Tebboune va-t-il changer l’axe diplomatique de l’Etat algérien? Il est étonnant d’entendre de la part d’un président d’un pays souverain dont l’indépendance fut chèrement acquise contre la cinquième puissance mondiale, soutenue par l’Otan et les Américains, un discours assez terne et proche de la compassion envers Poutine.

Dans le discours du forum économique international (SPIEF) de Saint-Pétersbourg du 16 juin dernier, Tebboune a lancé vers son homologue russe une phrase quasiment hors-contexte et lourde de conséquences : « Poutine est un ami de l’humanité ». Personne ne sait pourquoi le locataire du palais d’El-Mouradia s’est aventuré sur ce terrain miné, sans qu’il ne mesure l’impact d’un tel propos pour un pays méditerranéen, dont les voisins proches sont en guerre ouverte contre Poutine?

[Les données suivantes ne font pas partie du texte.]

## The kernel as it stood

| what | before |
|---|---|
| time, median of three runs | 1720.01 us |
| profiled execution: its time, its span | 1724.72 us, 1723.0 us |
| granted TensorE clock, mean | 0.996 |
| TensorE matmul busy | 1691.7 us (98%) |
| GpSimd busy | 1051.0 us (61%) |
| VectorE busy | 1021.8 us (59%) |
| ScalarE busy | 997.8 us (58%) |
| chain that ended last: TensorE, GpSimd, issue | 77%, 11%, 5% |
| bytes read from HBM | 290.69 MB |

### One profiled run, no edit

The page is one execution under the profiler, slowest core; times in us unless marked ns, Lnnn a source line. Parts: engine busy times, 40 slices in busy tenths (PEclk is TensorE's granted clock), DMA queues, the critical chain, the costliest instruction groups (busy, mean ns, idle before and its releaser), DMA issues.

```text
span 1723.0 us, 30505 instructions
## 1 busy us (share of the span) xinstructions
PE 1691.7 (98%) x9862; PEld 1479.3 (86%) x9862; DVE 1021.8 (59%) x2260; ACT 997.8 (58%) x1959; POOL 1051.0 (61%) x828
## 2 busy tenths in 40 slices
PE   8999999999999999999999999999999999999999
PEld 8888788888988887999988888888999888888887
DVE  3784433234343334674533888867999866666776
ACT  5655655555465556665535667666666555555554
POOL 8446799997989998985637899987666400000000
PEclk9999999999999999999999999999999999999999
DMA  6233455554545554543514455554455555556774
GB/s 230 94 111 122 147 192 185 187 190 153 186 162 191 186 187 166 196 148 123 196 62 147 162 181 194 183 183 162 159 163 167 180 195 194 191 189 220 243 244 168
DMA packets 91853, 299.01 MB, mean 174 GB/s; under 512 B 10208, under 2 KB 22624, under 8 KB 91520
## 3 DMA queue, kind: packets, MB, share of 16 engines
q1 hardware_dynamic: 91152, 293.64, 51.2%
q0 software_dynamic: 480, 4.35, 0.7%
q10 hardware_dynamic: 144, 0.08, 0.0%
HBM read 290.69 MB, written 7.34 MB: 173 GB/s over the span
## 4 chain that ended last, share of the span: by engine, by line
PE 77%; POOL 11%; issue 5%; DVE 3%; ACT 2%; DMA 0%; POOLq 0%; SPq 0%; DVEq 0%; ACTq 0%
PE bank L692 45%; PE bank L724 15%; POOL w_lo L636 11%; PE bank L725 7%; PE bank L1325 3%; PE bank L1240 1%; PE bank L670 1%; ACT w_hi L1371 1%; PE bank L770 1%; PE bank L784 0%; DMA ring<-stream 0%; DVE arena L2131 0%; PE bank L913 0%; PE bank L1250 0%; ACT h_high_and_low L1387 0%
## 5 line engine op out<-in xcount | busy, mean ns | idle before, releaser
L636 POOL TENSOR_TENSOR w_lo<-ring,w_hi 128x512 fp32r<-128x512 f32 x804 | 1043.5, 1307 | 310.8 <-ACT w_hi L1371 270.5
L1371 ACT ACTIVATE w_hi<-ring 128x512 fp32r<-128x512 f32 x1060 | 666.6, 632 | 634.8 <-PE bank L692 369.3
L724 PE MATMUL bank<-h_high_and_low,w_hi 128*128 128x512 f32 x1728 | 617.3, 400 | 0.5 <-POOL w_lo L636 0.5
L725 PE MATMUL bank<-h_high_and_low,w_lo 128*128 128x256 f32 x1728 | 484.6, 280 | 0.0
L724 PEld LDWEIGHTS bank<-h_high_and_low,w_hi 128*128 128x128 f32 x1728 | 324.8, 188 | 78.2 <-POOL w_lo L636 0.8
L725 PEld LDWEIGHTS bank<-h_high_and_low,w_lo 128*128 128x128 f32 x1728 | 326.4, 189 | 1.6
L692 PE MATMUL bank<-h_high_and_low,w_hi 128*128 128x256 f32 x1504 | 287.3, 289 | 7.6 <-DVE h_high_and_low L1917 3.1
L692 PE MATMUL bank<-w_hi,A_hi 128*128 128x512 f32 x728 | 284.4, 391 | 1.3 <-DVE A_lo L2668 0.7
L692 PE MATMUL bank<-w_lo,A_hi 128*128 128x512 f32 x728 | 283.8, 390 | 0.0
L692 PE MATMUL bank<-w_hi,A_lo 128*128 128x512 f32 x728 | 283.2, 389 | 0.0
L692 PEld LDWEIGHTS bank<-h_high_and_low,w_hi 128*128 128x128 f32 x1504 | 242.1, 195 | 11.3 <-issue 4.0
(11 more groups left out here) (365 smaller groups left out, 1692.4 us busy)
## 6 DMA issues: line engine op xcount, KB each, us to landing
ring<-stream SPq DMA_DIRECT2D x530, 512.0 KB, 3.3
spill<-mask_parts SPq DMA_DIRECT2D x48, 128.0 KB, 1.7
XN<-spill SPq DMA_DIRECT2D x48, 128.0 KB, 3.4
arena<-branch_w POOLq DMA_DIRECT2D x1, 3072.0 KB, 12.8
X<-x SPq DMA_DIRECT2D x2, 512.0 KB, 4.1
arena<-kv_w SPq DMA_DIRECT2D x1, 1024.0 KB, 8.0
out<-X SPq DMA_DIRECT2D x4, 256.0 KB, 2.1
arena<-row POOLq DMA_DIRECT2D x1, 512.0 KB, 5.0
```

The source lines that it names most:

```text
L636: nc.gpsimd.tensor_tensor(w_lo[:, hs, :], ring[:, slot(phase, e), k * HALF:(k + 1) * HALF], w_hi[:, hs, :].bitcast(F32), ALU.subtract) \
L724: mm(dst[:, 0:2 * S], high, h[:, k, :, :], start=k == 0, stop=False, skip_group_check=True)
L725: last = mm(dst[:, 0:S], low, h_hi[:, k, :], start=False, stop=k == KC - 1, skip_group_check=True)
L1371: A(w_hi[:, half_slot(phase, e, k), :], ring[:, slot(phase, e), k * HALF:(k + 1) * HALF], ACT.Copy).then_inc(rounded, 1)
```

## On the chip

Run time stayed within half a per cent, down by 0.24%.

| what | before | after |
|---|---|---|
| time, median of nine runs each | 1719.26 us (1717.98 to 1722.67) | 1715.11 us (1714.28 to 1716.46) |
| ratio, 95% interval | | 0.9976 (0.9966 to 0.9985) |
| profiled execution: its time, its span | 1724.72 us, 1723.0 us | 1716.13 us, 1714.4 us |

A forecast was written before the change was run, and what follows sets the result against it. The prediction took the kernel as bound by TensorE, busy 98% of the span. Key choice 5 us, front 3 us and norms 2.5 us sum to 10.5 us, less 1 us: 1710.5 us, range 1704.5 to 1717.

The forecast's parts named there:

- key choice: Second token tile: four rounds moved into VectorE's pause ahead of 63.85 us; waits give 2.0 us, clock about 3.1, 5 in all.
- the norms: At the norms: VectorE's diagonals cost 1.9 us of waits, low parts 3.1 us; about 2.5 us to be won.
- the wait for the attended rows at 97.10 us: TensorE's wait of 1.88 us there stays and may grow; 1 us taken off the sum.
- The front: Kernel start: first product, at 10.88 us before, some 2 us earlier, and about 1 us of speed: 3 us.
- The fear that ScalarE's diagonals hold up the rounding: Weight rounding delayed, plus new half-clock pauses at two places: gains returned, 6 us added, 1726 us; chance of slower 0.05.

De surcroît, l’Algérie a-t-elle un poids aussi stratégique pour se poser en « force opposante » à l’Otan dont la France, son principal partenaire économique, est membre? On comprend bien qu’en apparence Tebboune voulait, peut-être, mettre en avant une dynamique promotionnelle pour l’intégration de l’Algérie au BRICS, mais la célérité d’une telle déclaration dans un contexte de guerre russo-ukrainienne ouverte, laquelle accouchera d’un gros problème, jette de l’inquiétude.

La « Nouvelle Algérie », n’est-elle pas en train de chercher en la Russie, une puissance protectrice et tutelle de son virage autoritaire? Autrement dit, l’Algérie n’est-elle pas en quête d’un rôle-vassal, pour se protéger des incursions médiatiques, politiques et « droits-de l’hommistes » des Européens? Redéfinir une politique diplomatique au détour d’une petite phrase est aussi dangereux que de déclarer la guerre aux Etats-Unis. Puis, on ne saura jamais comment l’Algérie va-t-elle rectifier le tir vis-à-vis des Européens? La vapeur est à chaud et un rien peut mener à l’irréparable.

La dernière visite du travail du ministre des affaires étrangères Ahmed Attaf en Allemagne y changerait-elle quelque chose ? Peu probable! Attaf qui avait « zappé » l’escale parisienne dans son dernier périple européen n’a fait, à vrai dire, qu’enfoncer le clou et creuser le différend avec la France macronienne.

En tout cas, contrairement à ce qui a été ressassé ça et là, l’échec diplomatique algérien est patent, dans le recherche de l’équilibre entre la Russie, allié stratégique de longue date et les pays européens avec leur allié américain dont l’influence sur sa politique extérieure ne cesse de s’affirmer ces dernières années.

La récente réinsertion d’un couplet anti-français de l’hymne national par décret présidentiel  ne dénote-t-elle pas d’une volonté de rompre avec le pacte franco-algérien, communément appelé « françalgérie »?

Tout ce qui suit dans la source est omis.